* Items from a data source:
== == ==

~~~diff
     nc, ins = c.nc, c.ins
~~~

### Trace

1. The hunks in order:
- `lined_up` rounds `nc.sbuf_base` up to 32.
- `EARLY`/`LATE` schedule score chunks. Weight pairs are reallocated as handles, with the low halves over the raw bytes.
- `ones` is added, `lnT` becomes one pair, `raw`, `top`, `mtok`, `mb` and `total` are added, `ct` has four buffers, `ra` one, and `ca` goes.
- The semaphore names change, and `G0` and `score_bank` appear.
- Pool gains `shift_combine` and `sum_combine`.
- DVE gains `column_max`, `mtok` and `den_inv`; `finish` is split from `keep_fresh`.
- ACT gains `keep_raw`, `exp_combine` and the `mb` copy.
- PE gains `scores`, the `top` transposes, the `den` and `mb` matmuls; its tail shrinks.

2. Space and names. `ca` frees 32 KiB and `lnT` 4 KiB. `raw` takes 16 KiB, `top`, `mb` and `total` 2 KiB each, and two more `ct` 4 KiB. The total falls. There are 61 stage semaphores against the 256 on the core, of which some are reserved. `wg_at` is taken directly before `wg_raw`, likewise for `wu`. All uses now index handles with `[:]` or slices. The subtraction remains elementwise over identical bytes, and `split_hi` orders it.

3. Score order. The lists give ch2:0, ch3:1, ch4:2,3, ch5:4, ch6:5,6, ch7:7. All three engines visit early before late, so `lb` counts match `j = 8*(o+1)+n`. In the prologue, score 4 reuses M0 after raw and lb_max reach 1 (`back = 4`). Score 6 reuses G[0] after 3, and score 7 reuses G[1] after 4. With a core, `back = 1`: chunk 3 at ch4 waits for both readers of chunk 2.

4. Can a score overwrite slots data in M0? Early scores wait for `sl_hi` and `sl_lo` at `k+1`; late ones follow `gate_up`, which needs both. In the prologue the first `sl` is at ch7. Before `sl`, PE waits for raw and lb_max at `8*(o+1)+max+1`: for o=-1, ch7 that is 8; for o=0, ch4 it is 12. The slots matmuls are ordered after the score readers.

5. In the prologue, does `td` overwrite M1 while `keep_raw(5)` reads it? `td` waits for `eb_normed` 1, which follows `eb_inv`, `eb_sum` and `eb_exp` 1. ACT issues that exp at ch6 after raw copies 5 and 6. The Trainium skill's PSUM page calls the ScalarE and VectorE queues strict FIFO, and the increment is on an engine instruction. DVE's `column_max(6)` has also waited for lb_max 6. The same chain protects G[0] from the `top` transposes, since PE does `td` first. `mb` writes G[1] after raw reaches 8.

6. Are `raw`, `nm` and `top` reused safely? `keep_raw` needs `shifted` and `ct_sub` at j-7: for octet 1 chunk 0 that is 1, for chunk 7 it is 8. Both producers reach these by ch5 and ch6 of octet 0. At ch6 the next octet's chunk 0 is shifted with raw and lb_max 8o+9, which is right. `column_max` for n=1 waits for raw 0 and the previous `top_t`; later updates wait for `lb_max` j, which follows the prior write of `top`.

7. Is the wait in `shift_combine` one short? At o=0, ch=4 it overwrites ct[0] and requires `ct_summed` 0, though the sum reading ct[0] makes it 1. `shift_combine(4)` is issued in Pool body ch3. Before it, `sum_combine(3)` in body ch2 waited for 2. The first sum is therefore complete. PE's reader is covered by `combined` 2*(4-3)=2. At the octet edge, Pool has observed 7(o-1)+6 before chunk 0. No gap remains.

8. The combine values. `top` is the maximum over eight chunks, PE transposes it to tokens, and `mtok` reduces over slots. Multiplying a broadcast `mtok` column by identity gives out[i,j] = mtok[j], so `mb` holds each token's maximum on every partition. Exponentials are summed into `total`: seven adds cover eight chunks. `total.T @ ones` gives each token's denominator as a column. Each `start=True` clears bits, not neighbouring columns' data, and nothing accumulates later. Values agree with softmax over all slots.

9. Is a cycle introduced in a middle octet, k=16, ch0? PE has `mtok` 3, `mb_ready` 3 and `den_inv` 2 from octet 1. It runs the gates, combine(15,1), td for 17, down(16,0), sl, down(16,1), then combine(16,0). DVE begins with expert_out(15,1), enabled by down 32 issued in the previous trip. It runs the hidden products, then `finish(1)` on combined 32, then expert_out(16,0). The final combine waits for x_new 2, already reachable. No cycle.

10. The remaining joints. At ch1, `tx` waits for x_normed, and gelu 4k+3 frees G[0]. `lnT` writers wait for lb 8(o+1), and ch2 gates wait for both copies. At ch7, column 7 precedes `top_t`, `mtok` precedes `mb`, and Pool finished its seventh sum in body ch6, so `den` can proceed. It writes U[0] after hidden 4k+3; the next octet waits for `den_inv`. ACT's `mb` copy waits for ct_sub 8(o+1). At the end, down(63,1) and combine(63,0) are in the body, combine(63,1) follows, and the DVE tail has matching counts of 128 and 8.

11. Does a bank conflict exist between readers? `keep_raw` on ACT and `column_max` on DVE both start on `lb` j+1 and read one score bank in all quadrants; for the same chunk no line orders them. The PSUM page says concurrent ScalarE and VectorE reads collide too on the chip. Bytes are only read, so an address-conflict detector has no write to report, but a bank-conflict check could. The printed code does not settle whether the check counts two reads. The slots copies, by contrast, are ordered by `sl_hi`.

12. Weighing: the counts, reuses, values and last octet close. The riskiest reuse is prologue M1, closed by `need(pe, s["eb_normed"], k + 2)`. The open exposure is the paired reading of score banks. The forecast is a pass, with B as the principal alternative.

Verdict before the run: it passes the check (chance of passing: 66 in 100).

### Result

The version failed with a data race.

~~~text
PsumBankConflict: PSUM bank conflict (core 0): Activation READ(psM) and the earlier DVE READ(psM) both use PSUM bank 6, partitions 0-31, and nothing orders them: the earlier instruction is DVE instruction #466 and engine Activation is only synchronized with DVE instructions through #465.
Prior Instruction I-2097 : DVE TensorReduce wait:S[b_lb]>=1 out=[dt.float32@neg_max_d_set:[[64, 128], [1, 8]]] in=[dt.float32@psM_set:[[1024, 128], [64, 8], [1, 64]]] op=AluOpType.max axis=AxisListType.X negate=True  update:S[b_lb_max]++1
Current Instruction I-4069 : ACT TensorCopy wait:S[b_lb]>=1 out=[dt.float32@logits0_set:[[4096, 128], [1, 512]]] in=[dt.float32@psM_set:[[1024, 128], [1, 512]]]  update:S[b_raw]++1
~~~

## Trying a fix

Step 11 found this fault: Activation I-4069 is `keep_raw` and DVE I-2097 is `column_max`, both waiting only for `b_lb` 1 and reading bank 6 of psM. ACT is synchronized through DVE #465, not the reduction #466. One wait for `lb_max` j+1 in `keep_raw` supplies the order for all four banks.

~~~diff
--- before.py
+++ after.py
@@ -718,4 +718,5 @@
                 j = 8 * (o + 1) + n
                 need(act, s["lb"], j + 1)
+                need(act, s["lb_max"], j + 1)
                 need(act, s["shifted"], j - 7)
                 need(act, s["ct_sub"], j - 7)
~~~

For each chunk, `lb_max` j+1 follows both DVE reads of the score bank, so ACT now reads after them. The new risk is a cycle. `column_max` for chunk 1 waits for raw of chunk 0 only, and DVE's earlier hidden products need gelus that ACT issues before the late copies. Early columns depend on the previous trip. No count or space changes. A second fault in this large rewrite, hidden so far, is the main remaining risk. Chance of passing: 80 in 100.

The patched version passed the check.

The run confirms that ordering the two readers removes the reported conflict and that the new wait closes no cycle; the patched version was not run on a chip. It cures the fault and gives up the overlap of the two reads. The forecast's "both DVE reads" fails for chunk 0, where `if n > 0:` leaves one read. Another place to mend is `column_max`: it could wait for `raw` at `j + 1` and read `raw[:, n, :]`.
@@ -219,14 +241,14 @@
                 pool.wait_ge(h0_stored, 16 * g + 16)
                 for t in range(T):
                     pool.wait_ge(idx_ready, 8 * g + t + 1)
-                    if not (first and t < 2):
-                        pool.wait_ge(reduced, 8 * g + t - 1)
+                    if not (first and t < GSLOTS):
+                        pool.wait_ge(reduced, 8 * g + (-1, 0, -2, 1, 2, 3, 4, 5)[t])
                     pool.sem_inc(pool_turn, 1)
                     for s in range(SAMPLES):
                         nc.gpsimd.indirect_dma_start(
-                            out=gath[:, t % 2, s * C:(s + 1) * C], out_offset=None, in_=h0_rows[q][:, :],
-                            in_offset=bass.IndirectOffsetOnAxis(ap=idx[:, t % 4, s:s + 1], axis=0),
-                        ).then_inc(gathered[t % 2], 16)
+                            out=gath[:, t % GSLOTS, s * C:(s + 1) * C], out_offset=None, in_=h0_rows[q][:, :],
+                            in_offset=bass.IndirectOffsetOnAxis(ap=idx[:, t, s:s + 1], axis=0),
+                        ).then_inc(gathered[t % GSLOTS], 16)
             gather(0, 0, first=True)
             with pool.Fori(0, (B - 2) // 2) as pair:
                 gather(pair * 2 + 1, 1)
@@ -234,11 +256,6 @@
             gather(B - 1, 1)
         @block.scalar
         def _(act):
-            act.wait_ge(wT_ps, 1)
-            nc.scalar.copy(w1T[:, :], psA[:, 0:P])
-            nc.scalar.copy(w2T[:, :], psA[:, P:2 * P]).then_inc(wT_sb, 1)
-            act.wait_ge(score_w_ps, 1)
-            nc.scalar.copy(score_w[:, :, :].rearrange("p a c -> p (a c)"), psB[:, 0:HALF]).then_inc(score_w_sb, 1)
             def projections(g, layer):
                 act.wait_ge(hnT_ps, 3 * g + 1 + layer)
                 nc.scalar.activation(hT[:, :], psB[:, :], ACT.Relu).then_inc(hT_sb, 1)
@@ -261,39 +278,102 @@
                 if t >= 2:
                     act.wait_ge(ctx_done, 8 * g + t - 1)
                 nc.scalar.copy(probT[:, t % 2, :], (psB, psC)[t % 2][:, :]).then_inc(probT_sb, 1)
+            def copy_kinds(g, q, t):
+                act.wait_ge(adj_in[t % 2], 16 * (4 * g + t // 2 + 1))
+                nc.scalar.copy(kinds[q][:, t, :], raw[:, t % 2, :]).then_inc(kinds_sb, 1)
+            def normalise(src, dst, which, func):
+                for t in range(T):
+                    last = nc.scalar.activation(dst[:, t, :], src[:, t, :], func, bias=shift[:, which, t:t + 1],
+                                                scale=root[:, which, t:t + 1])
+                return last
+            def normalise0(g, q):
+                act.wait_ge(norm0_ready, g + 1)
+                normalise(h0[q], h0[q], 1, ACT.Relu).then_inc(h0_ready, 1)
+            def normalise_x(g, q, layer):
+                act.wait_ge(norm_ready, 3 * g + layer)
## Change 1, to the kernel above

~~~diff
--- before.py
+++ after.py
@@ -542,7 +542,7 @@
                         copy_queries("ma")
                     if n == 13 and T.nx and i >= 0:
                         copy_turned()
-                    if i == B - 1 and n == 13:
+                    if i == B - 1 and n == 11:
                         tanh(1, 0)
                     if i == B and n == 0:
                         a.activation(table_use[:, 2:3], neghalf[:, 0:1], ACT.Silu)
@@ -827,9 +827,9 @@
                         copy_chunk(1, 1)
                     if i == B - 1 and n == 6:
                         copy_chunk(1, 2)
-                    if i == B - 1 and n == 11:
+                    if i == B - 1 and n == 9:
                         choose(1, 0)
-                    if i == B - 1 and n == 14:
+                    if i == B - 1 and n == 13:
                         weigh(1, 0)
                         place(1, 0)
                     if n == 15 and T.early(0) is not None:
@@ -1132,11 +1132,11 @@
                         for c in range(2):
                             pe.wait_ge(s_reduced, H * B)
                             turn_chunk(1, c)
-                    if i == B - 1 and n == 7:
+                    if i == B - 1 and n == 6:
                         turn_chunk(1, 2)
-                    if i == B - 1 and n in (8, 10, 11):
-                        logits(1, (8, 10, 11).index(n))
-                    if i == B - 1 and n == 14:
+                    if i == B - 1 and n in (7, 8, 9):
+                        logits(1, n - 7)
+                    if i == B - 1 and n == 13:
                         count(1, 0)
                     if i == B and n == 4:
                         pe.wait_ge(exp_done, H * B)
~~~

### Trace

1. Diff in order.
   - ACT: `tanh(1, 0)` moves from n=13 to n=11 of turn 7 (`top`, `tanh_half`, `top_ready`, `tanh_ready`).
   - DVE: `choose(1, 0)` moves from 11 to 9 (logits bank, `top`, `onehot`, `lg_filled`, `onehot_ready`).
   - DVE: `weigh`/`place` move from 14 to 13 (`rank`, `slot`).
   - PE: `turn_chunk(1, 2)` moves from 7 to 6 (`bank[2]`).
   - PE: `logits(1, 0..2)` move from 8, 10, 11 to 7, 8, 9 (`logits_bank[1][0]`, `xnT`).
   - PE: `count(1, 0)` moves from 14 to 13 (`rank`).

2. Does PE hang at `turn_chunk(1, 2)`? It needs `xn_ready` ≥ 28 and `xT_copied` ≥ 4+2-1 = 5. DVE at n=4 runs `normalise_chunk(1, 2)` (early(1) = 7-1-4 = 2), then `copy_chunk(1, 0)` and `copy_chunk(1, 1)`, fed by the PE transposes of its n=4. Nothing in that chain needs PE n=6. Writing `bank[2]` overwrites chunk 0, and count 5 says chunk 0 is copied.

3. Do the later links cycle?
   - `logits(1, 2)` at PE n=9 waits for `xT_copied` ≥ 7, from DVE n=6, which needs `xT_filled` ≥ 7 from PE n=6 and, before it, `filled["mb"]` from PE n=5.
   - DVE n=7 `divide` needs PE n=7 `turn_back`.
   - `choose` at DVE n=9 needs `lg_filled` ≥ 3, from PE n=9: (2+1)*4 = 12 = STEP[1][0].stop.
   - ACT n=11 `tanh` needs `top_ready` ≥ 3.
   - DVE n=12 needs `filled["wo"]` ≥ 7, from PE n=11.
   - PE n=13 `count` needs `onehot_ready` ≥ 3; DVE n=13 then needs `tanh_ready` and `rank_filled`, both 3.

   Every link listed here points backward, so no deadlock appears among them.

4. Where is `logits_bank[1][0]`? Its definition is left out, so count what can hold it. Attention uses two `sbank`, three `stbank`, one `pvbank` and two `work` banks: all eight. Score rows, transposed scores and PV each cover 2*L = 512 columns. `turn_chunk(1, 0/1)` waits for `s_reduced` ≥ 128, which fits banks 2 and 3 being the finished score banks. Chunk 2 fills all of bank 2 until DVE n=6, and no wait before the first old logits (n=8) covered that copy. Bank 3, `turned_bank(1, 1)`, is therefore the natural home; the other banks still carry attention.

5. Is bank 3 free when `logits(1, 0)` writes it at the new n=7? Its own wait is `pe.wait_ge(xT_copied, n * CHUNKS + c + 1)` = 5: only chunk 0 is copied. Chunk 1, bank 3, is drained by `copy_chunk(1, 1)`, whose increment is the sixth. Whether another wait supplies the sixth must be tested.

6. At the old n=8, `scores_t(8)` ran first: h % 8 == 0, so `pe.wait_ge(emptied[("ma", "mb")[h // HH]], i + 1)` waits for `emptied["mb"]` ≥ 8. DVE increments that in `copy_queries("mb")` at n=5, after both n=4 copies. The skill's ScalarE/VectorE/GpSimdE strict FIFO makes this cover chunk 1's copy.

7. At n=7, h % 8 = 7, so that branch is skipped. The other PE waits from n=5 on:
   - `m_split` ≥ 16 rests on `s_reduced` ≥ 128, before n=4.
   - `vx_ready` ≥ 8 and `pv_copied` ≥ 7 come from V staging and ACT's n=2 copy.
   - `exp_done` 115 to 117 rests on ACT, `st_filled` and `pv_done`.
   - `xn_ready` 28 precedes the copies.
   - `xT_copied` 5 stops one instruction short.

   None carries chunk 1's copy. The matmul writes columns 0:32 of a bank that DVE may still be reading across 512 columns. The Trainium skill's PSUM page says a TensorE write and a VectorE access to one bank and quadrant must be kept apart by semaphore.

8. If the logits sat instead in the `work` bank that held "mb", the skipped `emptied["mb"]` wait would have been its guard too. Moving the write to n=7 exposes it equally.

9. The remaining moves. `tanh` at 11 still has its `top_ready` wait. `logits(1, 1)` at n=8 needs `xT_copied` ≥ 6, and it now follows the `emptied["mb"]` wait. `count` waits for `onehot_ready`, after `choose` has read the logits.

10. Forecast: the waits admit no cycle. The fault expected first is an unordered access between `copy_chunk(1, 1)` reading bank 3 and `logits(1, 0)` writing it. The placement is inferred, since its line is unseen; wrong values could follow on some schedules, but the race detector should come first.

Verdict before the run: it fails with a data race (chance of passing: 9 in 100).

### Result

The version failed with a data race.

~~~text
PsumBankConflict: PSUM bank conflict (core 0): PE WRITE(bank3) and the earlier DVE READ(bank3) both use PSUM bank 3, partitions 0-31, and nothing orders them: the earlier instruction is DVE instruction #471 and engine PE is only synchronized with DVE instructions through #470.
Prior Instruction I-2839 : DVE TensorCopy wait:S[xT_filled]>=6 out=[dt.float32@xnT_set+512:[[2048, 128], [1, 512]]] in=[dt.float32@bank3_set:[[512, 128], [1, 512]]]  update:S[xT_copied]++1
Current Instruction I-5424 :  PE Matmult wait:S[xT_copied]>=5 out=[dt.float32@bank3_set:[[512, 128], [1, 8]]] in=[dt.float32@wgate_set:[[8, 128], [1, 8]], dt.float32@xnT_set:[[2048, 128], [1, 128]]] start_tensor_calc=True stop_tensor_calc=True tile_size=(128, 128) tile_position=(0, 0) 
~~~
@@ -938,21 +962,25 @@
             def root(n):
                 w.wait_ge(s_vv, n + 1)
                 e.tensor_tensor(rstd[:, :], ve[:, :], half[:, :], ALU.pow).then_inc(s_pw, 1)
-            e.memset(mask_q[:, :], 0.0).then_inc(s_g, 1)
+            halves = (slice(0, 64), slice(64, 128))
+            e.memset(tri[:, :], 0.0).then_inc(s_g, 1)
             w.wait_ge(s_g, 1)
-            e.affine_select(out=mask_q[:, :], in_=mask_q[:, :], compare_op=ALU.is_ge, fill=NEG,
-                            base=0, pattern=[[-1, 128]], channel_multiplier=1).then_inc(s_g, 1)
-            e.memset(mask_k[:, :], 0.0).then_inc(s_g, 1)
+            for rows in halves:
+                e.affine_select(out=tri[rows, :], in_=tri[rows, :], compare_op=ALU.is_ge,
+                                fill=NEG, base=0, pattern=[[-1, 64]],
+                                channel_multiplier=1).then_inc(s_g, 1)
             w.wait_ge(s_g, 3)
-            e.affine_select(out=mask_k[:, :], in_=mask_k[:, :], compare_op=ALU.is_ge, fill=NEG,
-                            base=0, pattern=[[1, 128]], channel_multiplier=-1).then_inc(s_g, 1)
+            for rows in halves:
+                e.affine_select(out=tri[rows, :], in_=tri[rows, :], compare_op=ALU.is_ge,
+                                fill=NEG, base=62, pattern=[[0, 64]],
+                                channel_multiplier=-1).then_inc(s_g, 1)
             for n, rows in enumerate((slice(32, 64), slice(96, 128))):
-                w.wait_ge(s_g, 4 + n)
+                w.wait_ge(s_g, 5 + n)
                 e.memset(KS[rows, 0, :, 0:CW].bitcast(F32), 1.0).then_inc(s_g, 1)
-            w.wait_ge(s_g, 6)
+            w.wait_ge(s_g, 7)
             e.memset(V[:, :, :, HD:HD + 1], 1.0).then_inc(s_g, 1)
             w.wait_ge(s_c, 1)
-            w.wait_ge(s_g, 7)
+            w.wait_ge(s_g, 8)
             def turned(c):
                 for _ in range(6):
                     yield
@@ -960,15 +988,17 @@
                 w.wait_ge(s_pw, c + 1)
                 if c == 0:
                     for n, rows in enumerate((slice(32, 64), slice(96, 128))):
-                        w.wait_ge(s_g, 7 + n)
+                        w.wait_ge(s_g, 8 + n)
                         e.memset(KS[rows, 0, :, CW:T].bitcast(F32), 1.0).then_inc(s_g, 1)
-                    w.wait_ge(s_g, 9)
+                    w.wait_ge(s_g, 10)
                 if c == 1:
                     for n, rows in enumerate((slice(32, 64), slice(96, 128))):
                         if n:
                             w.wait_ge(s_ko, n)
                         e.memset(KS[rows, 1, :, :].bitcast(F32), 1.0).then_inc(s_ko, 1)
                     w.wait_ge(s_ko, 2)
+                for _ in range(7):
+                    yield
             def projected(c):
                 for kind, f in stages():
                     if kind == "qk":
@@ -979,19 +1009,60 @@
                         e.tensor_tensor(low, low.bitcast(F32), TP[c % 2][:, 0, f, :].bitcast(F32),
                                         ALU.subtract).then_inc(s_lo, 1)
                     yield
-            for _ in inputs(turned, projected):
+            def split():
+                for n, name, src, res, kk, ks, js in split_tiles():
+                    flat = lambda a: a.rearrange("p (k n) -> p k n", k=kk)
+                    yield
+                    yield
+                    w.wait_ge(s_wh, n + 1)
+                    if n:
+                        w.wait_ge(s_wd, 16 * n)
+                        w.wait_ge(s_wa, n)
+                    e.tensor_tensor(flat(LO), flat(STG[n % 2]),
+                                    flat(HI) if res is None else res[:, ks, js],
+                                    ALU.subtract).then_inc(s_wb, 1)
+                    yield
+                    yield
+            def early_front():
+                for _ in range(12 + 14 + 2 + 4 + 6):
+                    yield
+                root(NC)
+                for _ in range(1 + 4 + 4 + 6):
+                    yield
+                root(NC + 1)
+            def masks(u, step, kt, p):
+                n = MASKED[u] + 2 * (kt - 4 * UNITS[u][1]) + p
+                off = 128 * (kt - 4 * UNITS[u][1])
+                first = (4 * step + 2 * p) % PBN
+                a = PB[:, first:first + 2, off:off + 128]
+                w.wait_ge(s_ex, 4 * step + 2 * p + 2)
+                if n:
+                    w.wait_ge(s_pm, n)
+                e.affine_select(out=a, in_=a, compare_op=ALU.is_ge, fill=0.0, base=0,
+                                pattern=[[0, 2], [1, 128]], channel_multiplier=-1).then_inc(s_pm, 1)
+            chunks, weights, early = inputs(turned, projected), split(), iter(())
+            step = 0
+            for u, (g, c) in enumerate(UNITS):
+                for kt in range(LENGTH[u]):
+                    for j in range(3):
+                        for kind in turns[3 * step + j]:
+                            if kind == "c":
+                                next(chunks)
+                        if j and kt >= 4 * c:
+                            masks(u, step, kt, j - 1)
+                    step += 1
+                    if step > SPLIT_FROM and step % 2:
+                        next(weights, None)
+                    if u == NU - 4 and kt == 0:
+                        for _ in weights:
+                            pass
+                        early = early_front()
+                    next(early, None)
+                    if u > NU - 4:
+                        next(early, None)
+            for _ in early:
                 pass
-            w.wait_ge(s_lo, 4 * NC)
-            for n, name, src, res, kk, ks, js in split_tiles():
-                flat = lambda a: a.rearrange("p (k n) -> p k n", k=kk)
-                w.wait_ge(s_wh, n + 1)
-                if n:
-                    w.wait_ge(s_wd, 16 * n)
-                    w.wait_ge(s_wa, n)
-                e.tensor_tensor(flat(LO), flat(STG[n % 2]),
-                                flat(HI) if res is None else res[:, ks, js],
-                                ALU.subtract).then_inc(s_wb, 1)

== == ==

* Task item: From the data above, output exactly the lines between the one containing "1. The hunks" and the one containing "3. Score order.", counting both of them.

* Result below:
1. The hunks in order:
- `lined_up` rounds `nc.sbuf_base` up to 32.
- `EARLY`/`LATE` schedule score chunks. Weight pairs are reallocated as handles, with the low halves over the raw bytes.
- `ones` is added, `lnT` becomes one pair, `raw`, `top`, `mtok`, `mb` and `total` are added, `ct` has four buffers, `ra` one, and `ca` goes.
- The semaphore names change, and `G0` and `score_bank` appear.
- Pool gains `shift_combine` and `sum_combine`.
- DVE gains `column_max`, `mtok` and `den_inv`; `finish` is split from `keep_fresh`.
- ACT gains `keep_raw`, `exp_combine` and the `mb` copy.
- PE gains `scores`, the `top` transposes, the `den` and `mb` matmuls; its tail shrinks.

2. Space and names. `ca` frees 32 KiB and `lnT` 4 KiB. `raw` takes 16 KiB, `top`, `mb` and `total` 2 KiB each, and two more `ct` 4 KiB. The total falls. There are 61 stage semaphores against the 256 on the core, of which some are reserved. `wg_at` is taken directly before `wg_raw`, likewise for `wu`. All uses now index handles with `[:]` or slices. The subtraction remains elementwise over identical bytes, and `split_hi` orders it.

3. Score order. The lists give ch2:0, ch3:1, ch4:2,3, ch5:4, ch6:5,6, ch7:7. All three engines visit early before late, so `lb` counts match `j = 8*(o+1)+n`. In the prologue, score 4 reuses M0 after raw and lb_max reach 1 (`back = 4`). Score 6 reuses G[0] after 3, and score 7 reuses G[1] after 4. With a core, `back = 1`: chunk 3 at ch4 waits for both readers of chunk 2.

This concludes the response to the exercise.